Mãe e filha, sentadas na soleira, olhavam juntas o rio, escutavam além. Aqueles faróis vermelhos deram corda à imaginação da uyra, que tagarelou em seu dialeto particular, ariramba. A mãe lhe explica que a Yauaretê tem fome, come pássaro, tatu, o que há de comer e apetece e fortalece. Que é cria de Tupã, merece carinho, reserva, cuidado. Guardiã. Doma Yurupari quando ele está mais calmo, leva para longe, para purgar.
Isi’po ficou paradinha alguns instantes quando Xaxim Verdadeiro lhe contou que a Yauaretê viera proteger a elas e outras gentes das palafitas. Que estava para nascer uma criança. Quando ela chegasse mãe, amoriquí, Betinho e Heloana iriam embora todos juntos. Que na mesma chacina, cairiam dois, inóspitos, a mando da Yauaretê. Seria noite de temporal, Yurupari estaria perto, rondando, deixaria seu cheiro de podridão.
Aos quatro anos, Isi’po já era capaz de compreender muito. Trazia a medicina no peito, dos tempos de curar em campo de batalha, com vinho e facão. Habituada às transfusões da mãe, aguardava o momento de raiar seus próprios unguentos. Byr, no seu jeito de ver através, contou que havia muitos Uraci, muitas Iaci, milhões de estrelas que eram casas como a Gaia. O Sebastião não viera de visita? Pois é, muitos precisavam ir visitar seus parentes e amigos que moravam longe. Ás vezes não voltavam iguais. Às vezes não podiam. Outras nem queriam. Alguns mandavam mensagem. E Tupã lidava nessa ciranda como grande maquinista da Mamoré.

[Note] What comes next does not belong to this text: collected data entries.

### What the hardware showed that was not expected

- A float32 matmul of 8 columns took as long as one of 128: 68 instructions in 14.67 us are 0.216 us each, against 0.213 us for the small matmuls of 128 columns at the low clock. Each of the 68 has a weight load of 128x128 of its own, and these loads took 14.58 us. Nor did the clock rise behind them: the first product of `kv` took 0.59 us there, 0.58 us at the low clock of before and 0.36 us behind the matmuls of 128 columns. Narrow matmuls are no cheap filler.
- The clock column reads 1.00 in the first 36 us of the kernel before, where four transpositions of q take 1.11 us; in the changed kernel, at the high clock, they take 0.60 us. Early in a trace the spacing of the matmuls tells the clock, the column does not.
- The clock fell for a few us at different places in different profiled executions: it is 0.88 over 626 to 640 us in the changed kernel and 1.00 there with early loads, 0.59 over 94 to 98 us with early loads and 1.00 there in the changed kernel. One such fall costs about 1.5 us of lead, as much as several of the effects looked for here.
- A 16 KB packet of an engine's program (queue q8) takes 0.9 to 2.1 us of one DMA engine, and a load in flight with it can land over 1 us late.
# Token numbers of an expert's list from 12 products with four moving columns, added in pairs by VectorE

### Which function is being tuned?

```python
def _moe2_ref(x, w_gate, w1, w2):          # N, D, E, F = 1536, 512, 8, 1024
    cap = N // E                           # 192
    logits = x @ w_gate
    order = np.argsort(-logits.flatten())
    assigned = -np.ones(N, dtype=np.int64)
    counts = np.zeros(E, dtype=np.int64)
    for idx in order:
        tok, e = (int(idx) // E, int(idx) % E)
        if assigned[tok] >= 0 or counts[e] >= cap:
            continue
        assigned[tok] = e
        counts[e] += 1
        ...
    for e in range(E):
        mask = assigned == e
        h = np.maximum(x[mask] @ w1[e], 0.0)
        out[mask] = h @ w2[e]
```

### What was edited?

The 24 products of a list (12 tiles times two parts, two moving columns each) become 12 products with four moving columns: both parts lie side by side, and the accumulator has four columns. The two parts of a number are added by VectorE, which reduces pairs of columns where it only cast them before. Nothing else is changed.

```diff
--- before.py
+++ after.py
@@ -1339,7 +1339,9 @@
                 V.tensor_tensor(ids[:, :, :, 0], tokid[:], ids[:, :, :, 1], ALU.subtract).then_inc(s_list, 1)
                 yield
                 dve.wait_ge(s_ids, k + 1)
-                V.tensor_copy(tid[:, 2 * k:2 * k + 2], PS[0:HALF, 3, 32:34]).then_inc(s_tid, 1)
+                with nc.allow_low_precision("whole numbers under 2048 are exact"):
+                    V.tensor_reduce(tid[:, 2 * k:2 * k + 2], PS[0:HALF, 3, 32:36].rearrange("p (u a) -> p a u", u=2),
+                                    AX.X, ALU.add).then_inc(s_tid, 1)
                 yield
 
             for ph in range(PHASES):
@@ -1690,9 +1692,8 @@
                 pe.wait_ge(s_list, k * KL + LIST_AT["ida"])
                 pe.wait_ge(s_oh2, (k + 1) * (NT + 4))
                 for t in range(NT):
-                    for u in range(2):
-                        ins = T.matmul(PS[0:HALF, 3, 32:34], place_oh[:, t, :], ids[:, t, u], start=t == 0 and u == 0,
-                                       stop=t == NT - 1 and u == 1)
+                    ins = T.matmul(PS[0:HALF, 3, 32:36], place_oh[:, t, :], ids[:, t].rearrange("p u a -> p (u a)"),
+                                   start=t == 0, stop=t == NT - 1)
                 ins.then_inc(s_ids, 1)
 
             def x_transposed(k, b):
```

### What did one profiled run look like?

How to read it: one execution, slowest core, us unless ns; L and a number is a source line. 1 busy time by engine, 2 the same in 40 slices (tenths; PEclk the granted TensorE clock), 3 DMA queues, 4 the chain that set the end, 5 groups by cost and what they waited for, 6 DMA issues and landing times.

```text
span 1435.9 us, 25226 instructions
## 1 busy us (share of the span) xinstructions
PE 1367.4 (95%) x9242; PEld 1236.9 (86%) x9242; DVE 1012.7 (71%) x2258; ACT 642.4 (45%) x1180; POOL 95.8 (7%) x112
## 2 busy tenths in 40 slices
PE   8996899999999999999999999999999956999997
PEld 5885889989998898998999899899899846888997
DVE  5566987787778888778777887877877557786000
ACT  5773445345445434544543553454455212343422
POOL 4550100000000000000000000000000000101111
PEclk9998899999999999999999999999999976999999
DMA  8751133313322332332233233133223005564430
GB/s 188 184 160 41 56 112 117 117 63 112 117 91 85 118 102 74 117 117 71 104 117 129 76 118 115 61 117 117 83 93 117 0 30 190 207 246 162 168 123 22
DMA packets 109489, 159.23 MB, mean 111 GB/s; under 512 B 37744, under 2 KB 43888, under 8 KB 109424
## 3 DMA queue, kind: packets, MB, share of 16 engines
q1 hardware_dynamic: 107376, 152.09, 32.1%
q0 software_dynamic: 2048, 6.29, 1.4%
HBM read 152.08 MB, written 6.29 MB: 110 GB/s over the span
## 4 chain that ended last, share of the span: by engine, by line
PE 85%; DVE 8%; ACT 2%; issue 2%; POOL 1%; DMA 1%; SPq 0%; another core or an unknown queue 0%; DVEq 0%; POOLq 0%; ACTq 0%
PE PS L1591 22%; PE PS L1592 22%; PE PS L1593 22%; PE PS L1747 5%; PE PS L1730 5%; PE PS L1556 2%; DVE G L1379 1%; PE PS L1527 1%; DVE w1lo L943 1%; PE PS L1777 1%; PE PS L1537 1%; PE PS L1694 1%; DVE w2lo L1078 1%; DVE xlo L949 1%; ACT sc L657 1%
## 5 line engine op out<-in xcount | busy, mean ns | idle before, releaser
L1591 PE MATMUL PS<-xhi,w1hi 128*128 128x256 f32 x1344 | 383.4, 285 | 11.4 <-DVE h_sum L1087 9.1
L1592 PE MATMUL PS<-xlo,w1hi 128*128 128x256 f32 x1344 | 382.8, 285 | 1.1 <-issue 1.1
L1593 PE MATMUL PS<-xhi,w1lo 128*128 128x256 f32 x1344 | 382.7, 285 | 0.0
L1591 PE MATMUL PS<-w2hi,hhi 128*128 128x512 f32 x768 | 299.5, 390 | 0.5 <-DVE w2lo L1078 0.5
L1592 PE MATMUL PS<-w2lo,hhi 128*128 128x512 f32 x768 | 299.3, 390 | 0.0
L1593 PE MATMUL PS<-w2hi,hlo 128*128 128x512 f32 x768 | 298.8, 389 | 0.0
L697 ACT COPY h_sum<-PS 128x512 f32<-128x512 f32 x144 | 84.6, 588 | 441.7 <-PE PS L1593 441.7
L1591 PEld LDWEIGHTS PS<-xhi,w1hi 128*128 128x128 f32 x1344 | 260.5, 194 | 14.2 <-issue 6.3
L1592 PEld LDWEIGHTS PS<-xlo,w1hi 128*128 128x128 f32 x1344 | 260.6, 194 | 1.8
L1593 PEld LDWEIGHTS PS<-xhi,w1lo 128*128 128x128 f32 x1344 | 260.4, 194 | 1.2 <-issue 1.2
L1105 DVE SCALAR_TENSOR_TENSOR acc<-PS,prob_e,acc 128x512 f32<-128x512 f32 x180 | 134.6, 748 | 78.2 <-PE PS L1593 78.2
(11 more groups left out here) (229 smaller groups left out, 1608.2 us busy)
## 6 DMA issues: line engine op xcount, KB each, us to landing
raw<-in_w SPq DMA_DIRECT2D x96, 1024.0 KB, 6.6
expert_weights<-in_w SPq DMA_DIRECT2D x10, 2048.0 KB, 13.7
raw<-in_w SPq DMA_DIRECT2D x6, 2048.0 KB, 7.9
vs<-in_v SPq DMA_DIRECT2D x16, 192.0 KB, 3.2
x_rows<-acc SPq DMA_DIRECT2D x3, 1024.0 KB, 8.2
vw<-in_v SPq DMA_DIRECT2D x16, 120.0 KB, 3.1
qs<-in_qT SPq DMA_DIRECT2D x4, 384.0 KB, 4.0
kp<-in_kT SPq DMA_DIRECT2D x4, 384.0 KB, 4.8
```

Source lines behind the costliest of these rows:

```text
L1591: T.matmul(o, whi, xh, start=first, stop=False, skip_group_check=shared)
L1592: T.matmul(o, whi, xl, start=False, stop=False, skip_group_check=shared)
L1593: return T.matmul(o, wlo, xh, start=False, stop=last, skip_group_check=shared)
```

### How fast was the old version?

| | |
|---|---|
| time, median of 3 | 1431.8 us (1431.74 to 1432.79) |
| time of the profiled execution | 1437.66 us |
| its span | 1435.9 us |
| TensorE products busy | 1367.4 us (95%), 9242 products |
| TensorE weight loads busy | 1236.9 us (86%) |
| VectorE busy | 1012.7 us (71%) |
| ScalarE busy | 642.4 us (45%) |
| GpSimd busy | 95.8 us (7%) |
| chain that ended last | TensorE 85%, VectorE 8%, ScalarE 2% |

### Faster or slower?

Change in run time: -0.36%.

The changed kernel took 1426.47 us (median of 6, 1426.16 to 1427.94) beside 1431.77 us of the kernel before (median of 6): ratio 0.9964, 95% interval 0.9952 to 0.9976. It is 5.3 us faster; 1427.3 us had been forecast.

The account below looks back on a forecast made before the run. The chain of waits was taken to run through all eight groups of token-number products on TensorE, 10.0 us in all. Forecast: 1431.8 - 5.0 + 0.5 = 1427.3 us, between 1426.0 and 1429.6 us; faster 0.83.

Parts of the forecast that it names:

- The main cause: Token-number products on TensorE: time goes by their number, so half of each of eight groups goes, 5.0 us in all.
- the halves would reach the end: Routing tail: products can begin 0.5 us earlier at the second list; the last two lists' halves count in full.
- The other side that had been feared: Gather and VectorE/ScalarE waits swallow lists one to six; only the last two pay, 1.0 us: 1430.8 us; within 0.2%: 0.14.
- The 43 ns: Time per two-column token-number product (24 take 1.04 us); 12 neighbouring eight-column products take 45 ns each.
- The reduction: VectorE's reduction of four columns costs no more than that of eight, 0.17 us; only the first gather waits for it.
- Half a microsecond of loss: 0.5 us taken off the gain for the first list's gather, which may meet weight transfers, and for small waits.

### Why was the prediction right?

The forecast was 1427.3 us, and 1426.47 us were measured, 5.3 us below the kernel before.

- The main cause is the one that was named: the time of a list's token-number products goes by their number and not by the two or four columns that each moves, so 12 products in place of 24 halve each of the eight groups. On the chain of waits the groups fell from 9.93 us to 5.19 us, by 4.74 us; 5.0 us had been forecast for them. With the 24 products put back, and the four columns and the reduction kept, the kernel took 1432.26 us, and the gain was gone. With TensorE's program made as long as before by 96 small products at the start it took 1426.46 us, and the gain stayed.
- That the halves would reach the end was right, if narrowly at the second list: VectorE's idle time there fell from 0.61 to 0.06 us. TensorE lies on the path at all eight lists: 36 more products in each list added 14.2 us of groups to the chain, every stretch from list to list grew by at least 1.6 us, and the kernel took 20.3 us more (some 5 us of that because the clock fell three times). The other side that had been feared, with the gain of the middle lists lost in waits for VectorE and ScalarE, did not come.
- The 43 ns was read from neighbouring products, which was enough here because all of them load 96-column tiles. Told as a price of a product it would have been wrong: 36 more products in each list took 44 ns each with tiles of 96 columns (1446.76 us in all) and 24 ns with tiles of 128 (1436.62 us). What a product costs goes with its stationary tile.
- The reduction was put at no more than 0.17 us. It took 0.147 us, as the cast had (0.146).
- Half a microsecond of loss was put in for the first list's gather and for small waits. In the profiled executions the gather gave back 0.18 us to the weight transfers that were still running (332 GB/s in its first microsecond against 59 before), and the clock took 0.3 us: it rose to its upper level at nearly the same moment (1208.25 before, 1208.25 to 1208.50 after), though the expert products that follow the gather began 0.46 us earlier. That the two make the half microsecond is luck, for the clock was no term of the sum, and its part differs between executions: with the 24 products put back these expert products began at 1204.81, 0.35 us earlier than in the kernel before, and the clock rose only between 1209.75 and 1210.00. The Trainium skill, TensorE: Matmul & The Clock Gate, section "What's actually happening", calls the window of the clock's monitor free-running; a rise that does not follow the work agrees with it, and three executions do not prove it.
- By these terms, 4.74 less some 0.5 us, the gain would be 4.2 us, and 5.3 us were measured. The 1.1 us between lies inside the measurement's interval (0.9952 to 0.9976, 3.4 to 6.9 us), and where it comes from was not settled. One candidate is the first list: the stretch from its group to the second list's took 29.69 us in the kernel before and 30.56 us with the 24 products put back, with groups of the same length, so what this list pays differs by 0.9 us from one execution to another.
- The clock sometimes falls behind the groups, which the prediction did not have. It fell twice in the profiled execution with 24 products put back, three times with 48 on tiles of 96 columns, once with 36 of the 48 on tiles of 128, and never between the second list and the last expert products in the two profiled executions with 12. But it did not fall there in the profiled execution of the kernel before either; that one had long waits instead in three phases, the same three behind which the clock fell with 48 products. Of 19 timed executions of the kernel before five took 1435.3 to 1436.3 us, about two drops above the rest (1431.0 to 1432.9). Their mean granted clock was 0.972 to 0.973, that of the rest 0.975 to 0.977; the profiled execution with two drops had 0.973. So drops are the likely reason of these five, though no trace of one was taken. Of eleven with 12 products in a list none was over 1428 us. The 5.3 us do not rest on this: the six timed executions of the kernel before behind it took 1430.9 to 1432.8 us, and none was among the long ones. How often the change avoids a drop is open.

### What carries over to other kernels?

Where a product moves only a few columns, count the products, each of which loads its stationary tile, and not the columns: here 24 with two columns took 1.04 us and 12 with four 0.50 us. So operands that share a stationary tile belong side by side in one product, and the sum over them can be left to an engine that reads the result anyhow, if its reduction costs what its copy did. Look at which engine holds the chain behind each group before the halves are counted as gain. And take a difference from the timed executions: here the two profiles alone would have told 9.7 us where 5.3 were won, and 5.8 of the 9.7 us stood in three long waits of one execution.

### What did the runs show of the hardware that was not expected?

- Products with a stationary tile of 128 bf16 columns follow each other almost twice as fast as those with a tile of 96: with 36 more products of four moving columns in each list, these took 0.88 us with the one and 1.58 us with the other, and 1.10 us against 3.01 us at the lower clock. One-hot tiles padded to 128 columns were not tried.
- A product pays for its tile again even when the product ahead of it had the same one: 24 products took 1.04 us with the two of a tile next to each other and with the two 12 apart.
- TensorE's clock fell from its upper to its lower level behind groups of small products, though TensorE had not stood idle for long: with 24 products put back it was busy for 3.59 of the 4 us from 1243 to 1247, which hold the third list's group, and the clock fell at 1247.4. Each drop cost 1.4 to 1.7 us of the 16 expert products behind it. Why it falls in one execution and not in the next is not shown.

A cantoria parou para escutar. Voz forcada, condoída. A senhora do desterro, a senhora do desterro mando-me agora a chamar. Fez-se intervalo longo. Quando as violas ensaiaram novo número, veio outra vez a mesma arenga. E depois outra. Depois parou. Isi’po perguntou à mãe com seus olhos e dedinho, o que era aquele chamado. Byr viu a jovem grávida, manto azul. Viu uma ilha que se chamou Nossa Senhora do Desterro um dia. Viu que a alma da criança que nasceria estava vindo de lá.
Xaxim Verdadeiro, que velara pela Indiara o dia todo, estava precisada de rede. A uirazinha aceitou o colo, o aconchego materno. Em sonho, visitou o pirarucu no fundo do rio. E lhe contaram, vários peixes alcoviteiros, que o boto-cor-de-rosa tinha ido dançar naquela noite. Algum pai e mãe ficaria chateado. Alguma filha prenhe.
Quem diria, tanta historia de índio guerreiro de Yurupari. Vinha esse, da tribo irmã Uaiá. Filho de cacique de boa índole saiu assim, nefando. Tinha visto a própria figura refletida no rio, apegou-se a ela como se fora Uraci em seu gigante nascimento. Inflado, o índio mangava de Tupã. Em desafio, tirou a vida a vários irmãos, sem razão. Um dia, mais vaidoso que em todos os outros, saiu para pescar. Tupã, no seu direito de aplicar as Leis, instruiu a Iururaruaçu a formar tempestade com raios, aplacando o presunçoso índio. Água, fogo e vento se uniram em tormenta exemplar. Como era de se esperar, o índio virou peixe, gigante e escuro e foi mandado a morar no fundo da água. Inconformado, ainda aterrorizou o rio por muito tempo. No caminho das águas veio a cachoeira das onças, lugar lá longe, nos confins das curvas, onde já viveu gente onça, comedora de gente. Gente não é só ruim. No legado desse mundo cruel ficaram remédios, a imposição das mãos e o jeito silencioso de falar com Tupã.
O ar ficou vazado de estranhas alucinações. Tão pesadas bonitas confusas que ninguém sabe se são as cachaças, as canções, o tangido das cordas dedilhadas, a voz, o olho cego ou a película do tempo espaço, aberta por breve momento, fenda obscura ou azulada, a avisar que muita verdade ainda virá, para aqueles que a consigam compreender. A terra, adocicada por tanto chorar, nutre o ventre lumiar do povo, gera perspectiva.